== Recorded information ==

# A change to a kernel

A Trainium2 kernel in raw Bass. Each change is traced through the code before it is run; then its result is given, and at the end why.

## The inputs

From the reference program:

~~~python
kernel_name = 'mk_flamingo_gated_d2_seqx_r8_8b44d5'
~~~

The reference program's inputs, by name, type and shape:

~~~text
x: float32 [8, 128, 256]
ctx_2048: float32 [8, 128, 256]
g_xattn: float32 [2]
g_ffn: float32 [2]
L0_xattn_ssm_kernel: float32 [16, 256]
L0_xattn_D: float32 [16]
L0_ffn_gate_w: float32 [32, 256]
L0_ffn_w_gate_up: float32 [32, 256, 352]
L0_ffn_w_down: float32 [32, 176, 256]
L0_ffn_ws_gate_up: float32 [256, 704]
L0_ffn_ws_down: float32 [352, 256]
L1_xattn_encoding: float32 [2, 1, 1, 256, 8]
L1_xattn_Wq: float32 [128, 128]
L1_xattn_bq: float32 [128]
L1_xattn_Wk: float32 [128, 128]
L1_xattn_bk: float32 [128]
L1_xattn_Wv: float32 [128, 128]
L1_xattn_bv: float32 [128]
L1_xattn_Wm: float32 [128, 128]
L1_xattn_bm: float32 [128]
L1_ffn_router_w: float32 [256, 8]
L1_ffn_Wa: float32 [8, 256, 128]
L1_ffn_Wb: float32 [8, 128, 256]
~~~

===

**Required action**
Please copy exactly, and only, the lines running from the one containing "L1_ffn_Wa: float32 [8, 256, 128]" through the end of the listing.

**Solution for this exercise**
L1_ffn_Wa: float32 [8, 256, 128]
L1_ffn_Wb: float32 [8, 128, 256]
~~~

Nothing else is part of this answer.